編集長コラム | ||
耕すは種蒔く為に非ず | 農業経営者 6月号 | (1995/06/01)
僕は優れた経営者の生き様にふれる度に、この「耕すは種蒔く為に非ず」という文句をいつも思い出す。
「広辞苑」で「耕す(たがやす)」の項をひくと「(タガヘスの転)作物を植える準備として、田畑を掘り返す」と解説がしてある。
漢和辞典で、漢字の「耕」の辞義をたどると「耕」の「すきへん」は「耒(ライ・すき)=鋤・耡・耜」に由来する。そして、スキの作業目的である「土の反転」から「田返す(たがえす)」が「田を返す」ことであるとされている。
しかし「たがやす」という言葉に、次の様な意味を感じているが、これは僕の「こじつけ」に過ぎないだろうか。
漢字の「耕」の意味はともかく、そもそも外国語である漢字など知らぬはずの普通の人、あるいは漢字伝来以前の日本人が「たがやす」あるいは「たがえす」の音を発していたのだとしたら、それは「田を返す」ではなく「田へ返す」ことの意味ではないか。
「たがやす」は、本来、田(土)から取り出したものは「田に返す」「土へ戻す」という「農業の方法」を言い表した言葉なのであり、「作業の方法」としての「田を返す」ではない。
言い換えれば「作業」や「技術」用語としての「田を返す」ではなく、「喰い続ける方法」「生き延びる方法」いうなれば「経営」の問題として「田へ返す」「土へ返せ」そして「戻し続けよ」と語られてきたのではあるまいか。
農具の歴史からみても、スキやクワのレベルまでに土壌の反転性が高い農具が使われる以前から、人々が「たがやす」という言葉を使っていたのだとしたら、むしろそう考える方が自然だし矛盾も無い。
今ですら鋤を使っていた年配の人なら、土地それぞれの言葉があるが「スク」とか「起こす」とかいうのが普通であり、「耕起」を意味する日常語として「耕す」なんて言葉は使わない。
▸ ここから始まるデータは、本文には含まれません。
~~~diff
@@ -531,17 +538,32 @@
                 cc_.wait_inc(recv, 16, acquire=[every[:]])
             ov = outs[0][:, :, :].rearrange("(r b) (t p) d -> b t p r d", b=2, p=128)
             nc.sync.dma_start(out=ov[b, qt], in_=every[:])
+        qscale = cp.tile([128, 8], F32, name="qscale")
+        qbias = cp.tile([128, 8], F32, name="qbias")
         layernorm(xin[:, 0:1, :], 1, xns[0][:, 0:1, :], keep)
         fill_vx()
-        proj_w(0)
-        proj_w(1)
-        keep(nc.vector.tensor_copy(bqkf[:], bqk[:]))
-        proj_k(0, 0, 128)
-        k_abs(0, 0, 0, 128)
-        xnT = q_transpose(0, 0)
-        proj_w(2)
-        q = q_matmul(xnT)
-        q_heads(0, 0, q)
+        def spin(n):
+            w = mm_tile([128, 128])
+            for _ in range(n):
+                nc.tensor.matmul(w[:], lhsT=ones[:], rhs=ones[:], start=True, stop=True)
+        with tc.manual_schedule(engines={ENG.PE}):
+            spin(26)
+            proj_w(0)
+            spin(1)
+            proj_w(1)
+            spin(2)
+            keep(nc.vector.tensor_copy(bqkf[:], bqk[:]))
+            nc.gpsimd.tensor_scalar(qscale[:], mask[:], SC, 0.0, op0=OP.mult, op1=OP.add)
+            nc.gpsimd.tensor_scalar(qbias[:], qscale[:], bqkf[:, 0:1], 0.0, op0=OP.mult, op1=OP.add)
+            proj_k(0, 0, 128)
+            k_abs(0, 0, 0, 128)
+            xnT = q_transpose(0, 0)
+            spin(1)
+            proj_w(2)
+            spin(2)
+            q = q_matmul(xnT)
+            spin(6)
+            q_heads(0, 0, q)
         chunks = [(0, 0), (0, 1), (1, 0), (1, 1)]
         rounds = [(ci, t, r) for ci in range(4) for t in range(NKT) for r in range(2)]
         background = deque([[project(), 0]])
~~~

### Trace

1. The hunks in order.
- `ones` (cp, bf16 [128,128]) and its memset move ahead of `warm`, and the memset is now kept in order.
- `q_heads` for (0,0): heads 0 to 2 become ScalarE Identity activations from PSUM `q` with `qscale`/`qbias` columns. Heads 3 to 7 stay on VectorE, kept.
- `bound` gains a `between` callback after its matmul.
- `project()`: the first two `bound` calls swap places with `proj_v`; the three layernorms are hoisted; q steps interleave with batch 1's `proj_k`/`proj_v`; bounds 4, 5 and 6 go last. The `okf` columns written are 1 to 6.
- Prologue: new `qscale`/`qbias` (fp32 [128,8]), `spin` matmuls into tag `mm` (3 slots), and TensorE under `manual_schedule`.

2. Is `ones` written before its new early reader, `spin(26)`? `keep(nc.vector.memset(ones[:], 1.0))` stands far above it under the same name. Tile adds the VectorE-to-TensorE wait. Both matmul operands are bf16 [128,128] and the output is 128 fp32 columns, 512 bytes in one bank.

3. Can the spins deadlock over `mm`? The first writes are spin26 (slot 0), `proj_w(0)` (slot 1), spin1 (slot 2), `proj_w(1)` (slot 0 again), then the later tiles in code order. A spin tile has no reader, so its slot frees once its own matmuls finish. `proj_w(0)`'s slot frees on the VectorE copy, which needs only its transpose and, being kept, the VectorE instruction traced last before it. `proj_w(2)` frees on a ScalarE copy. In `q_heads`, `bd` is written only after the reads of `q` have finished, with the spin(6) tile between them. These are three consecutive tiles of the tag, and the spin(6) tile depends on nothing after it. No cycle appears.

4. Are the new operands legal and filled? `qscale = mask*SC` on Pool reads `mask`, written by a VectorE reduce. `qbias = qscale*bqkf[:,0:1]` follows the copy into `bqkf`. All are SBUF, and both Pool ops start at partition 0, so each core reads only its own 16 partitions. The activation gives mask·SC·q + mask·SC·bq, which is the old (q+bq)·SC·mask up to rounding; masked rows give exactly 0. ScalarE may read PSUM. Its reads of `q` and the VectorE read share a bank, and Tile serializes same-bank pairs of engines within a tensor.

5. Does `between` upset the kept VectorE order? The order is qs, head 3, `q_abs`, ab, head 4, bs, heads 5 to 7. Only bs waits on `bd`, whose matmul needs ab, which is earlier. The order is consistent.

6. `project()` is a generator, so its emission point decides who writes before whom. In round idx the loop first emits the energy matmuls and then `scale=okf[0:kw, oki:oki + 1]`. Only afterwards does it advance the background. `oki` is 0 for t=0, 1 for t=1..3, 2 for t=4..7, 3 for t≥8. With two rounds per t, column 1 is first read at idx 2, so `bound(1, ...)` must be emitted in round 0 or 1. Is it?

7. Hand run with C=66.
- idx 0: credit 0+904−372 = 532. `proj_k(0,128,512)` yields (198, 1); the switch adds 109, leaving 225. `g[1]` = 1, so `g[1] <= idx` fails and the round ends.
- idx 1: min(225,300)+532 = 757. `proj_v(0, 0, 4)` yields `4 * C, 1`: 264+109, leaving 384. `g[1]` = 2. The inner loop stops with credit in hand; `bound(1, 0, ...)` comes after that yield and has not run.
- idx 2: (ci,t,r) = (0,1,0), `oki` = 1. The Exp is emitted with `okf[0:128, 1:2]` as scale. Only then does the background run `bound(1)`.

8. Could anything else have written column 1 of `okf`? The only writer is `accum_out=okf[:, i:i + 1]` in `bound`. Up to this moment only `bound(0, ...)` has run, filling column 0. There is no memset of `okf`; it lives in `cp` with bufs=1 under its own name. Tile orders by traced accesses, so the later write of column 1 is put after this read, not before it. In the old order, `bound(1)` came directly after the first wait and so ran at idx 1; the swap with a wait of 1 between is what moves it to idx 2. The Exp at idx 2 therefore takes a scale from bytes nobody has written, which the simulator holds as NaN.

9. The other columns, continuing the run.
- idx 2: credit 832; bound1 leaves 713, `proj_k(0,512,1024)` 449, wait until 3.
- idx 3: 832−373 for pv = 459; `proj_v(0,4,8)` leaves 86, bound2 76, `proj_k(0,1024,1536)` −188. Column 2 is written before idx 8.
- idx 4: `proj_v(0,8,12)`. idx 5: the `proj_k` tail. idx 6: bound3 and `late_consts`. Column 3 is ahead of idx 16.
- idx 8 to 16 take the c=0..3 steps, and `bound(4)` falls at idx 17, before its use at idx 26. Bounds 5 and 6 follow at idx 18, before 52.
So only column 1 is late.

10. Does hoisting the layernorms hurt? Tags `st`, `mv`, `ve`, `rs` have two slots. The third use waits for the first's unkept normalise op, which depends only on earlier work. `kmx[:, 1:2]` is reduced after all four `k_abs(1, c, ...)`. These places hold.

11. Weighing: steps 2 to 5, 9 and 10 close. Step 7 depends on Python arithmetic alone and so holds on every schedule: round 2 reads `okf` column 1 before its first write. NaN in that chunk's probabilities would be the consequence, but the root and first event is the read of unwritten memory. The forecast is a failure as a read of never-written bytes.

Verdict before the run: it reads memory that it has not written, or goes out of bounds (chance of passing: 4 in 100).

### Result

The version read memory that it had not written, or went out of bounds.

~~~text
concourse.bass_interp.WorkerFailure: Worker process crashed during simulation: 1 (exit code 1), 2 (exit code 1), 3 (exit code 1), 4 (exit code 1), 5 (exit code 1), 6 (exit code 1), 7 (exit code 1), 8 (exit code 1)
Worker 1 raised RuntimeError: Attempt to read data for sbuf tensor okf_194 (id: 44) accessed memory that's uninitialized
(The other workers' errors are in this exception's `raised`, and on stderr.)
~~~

昔から日本人にとって「たがやす」とは、「田を返す」ということでも、ただ単に「作物を植える準備として、田畑を掘り返す」ことでもなく、農業の基本原理としての田から得たものを「田へ返す」「戻し続けよ」「循環を守れ」を意味する言葉であったのだと僕は思う。
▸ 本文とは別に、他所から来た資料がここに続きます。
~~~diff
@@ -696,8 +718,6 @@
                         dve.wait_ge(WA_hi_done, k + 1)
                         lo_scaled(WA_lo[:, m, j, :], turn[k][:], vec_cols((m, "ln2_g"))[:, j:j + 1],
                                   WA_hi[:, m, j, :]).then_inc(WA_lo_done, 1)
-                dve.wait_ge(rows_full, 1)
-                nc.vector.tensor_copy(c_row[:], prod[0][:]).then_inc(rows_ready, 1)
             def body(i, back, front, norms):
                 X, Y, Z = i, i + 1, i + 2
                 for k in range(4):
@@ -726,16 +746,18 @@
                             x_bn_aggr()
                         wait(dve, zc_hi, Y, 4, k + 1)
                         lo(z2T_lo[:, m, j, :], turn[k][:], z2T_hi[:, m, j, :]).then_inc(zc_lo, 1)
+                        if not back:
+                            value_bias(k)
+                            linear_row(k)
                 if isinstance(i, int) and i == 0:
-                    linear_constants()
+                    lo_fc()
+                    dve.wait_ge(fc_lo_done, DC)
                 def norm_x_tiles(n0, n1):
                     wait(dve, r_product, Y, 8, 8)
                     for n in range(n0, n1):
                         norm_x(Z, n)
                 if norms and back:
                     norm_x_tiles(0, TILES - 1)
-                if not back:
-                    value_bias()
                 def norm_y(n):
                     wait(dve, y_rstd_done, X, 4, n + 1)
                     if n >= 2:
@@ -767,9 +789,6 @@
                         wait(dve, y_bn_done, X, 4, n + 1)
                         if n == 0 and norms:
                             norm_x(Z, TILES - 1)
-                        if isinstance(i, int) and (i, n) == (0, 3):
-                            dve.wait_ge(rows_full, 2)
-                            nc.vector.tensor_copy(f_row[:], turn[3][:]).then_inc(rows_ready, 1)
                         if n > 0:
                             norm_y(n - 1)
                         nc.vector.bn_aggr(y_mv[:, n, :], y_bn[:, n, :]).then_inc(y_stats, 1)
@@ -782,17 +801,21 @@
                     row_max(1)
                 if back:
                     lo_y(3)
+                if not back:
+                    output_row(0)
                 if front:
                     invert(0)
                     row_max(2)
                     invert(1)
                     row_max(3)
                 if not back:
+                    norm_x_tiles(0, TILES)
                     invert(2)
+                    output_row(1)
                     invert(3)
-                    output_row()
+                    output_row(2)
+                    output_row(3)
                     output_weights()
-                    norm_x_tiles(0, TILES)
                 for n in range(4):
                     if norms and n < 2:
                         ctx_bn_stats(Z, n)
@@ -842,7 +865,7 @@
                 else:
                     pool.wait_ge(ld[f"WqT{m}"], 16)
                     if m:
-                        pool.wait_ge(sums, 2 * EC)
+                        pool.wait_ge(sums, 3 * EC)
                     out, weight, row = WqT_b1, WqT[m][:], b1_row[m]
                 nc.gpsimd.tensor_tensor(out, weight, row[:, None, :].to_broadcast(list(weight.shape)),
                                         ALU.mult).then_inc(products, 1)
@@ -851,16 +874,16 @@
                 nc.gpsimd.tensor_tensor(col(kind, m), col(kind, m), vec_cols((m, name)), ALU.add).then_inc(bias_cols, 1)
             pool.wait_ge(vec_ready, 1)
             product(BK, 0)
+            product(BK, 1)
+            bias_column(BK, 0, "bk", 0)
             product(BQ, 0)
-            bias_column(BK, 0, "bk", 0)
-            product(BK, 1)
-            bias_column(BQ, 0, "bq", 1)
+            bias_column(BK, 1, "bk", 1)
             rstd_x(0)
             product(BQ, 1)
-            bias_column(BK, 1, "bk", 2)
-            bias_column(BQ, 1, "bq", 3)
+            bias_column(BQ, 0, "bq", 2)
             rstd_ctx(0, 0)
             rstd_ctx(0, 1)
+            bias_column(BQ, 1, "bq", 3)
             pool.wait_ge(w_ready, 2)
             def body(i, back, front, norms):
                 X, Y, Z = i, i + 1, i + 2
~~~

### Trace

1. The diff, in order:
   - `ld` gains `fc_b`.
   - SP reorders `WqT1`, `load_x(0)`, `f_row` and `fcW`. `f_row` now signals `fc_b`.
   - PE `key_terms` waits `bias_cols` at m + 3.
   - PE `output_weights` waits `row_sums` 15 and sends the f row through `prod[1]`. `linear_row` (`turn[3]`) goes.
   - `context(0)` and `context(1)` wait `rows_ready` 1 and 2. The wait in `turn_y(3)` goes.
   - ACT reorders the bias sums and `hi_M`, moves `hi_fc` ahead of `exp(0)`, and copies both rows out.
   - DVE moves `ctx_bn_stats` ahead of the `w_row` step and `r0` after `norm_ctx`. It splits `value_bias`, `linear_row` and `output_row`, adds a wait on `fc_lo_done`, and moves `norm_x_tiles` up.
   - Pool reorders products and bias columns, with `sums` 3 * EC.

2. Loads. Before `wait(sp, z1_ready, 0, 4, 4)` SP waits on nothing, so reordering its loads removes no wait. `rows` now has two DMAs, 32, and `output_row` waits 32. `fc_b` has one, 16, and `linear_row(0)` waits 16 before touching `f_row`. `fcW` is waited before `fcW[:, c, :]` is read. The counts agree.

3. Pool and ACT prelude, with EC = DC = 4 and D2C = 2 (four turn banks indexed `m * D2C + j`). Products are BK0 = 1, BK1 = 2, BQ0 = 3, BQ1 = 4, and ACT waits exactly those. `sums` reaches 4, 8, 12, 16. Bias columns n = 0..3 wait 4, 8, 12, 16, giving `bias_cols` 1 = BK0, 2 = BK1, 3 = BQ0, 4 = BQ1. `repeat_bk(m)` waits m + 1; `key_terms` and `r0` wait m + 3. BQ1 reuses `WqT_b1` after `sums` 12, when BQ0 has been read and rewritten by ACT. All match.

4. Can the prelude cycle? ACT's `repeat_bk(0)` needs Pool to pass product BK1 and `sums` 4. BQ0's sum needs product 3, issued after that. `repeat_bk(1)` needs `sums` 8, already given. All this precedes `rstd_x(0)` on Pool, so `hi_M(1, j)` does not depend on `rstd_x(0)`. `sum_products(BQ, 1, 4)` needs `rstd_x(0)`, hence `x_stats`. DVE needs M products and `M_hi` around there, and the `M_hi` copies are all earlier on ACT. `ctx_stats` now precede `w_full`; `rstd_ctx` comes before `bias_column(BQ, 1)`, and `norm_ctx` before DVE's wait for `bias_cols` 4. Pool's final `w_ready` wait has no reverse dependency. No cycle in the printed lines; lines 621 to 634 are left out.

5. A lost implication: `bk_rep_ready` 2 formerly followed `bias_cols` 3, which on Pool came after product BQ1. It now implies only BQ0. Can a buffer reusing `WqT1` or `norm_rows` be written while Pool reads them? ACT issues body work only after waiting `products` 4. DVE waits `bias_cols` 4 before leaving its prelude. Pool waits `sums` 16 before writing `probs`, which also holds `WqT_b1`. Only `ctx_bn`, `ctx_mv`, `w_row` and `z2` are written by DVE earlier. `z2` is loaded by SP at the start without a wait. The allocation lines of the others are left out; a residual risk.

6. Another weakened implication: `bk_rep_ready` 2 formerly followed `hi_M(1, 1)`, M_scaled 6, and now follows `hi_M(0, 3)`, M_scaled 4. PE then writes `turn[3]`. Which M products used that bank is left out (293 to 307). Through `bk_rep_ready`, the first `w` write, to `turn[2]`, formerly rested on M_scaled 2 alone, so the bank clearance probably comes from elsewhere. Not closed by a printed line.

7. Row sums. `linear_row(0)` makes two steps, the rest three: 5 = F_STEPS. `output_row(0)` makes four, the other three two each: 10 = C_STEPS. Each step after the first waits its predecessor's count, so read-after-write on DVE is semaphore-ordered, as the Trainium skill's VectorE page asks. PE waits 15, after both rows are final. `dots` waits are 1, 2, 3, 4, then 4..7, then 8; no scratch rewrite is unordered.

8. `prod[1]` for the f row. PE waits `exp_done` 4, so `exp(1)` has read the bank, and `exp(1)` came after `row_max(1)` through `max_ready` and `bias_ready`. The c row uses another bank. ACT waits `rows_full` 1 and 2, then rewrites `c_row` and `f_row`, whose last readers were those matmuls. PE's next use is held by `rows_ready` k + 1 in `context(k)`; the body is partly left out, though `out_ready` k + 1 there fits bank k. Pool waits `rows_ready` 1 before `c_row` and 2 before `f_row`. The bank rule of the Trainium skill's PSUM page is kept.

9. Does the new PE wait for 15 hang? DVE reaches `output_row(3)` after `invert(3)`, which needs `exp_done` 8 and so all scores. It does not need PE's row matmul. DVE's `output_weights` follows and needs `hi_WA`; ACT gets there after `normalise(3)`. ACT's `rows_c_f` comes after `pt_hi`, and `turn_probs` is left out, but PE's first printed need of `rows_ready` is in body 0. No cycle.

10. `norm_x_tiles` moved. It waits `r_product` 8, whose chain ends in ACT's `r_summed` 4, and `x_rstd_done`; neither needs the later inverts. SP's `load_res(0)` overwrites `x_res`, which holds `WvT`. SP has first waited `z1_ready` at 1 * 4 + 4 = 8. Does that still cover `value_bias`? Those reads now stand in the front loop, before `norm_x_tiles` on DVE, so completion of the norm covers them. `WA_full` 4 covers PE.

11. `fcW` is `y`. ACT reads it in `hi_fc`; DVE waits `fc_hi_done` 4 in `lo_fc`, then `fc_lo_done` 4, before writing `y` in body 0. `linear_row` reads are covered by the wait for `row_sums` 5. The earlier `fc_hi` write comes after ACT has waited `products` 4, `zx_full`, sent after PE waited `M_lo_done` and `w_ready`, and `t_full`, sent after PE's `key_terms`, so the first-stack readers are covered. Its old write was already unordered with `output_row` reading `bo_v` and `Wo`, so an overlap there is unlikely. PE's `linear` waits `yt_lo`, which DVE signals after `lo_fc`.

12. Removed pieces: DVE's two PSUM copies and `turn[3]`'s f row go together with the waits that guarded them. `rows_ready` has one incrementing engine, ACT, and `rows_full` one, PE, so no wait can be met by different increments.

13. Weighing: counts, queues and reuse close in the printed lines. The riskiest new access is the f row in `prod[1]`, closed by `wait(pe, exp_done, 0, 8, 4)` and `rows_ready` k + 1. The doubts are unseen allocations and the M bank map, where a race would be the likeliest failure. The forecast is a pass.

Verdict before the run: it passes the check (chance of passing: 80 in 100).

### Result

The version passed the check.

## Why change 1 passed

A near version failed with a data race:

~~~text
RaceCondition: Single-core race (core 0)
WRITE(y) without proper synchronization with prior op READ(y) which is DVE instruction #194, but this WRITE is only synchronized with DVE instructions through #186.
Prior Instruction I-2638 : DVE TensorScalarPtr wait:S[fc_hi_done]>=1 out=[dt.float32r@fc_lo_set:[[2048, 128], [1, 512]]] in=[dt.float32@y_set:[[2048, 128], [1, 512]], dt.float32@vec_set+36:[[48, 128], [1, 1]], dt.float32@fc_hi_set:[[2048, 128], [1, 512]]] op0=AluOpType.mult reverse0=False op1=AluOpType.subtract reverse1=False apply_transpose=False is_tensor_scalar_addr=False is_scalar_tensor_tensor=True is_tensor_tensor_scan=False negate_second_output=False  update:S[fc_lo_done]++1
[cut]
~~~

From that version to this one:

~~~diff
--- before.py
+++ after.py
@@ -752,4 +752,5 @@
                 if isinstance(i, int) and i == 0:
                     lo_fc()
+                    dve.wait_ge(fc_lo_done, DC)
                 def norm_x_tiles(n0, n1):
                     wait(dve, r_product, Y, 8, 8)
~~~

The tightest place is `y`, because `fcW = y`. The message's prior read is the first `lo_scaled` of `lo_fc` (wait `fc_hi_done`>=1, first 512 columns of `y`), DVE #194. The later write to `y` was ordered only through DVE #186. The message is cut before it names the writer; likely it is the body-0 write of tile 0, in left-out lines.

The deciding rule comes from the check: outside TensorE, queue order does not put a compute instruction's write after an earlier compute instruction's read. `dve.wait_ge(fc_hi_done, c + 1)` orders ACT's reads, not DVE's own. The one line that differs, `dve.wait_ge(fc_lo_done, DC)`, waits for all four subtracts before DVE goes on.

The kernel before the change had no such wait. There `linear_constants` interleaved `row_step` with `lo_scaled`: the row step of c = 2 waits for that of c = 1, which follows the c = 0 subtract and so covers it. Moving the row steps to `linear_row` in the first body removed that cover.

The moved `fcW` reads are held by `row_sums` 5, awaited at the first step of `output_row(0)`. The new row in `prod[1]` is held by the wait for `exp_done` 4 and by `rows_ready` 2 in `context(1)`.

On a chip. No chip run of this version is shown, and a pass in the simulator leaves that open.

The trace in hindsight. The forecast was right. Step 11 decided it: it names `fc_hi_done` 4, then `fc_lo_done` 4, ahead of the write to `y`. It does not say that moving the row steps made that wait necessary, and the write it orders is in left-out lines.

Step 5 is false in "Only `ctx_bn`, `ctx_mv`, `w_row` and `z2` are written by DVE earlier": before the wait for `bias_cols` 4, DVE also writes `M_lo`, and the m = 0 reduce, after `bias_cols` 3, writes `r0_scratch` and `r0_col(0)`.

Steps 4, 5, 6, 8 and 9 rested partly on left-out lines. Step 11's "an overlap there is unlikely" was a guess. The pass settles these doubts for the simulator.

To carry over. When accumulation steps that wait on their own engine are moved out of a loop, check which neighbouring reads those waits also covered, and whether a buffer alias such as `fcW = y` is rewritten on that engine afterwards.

人の思い通りにならない圧倒的な力をもつ自然。その中で、継続的に安定して生きる糧を得ていく農業という「自然を管理する方法」。その基本原則が「循環を守る」ことであり「戻し続ける」ことであるからだ。人が喰っていくことと同じ意味であったはずの「耕すこと」の本質として、「田へ返せ」と語られていたのではないだろうか。「喰うこと」とは「戻すこと」であったのだ。
話は変わるが、作ることに夢中になると、なぜ作るかを問わなくなり、売ることに夢中になるとナゼ売るかを問わなくなる。製造部長なら、営業部長なら、それで済むかもしれない。しかし貴方は経営者なのだ。それでは足りないのだ。
いつの間にか、我々は、春に始まり秋に終わる一連の作業の流れとしてしか農業が見えず、その作業消化に追われ、様々に発生する障害への対症療法的な対策ばかりに気を取られ、また当面の売上や利益の大小にばかり目を奪われてはいないだろうか。「技術」や「売上」あるいは「単なる帳簿面の利益や費用」や個々の作業という木にとらわれて「経営」という森が見えなくなっているということはないだろうか。
「耕す」ということが、種まきや田植えの準備作業としてしか考えられなくなっているのではないだろうか。むしろ、収穫に次の始まりを感じることができるだろうか。
我々はあらためて「耕す」を技術の問題として「田を返す」だけでなく、経営の問題として「田へ返す」につながっているかを問うことが必要なのではないか。
そして、僕が行き会えた優れた経営者たちの実践とは、常に「戻し続け」「耕し続ける」という農業の原則を守ることであり、その「意志」を持ち続けることであった。
農業経営者だけでなく優れた仕事を成したあらゆる事業経営者たちもまた、その規模の大小を問わず同じことを語る。土を離れた事業者にとっての「土」とは顧客であり、市場であり、そして取引先であった。
それらの人々は、「田へ返す」「土へ戻す」それも「取る前に戻す」ことを考えている。「戻せないのは欲が足りないのだよ」という人もいた。もっとも、戻しても成功の保証などはない。それでも戻す人が成功者たりえるのであり、戻せぬ者はやがて滅びるのだと僕は思う。
「耕すは種蒔く為に非ず」とカタログに謳うスガノという企業の経営と営業活動も、この「田へ返す」の精神なのであろう。そして、この精神には、農業も他の産業も仕事の違いもなく、また人の一生もまた同じなのではないか。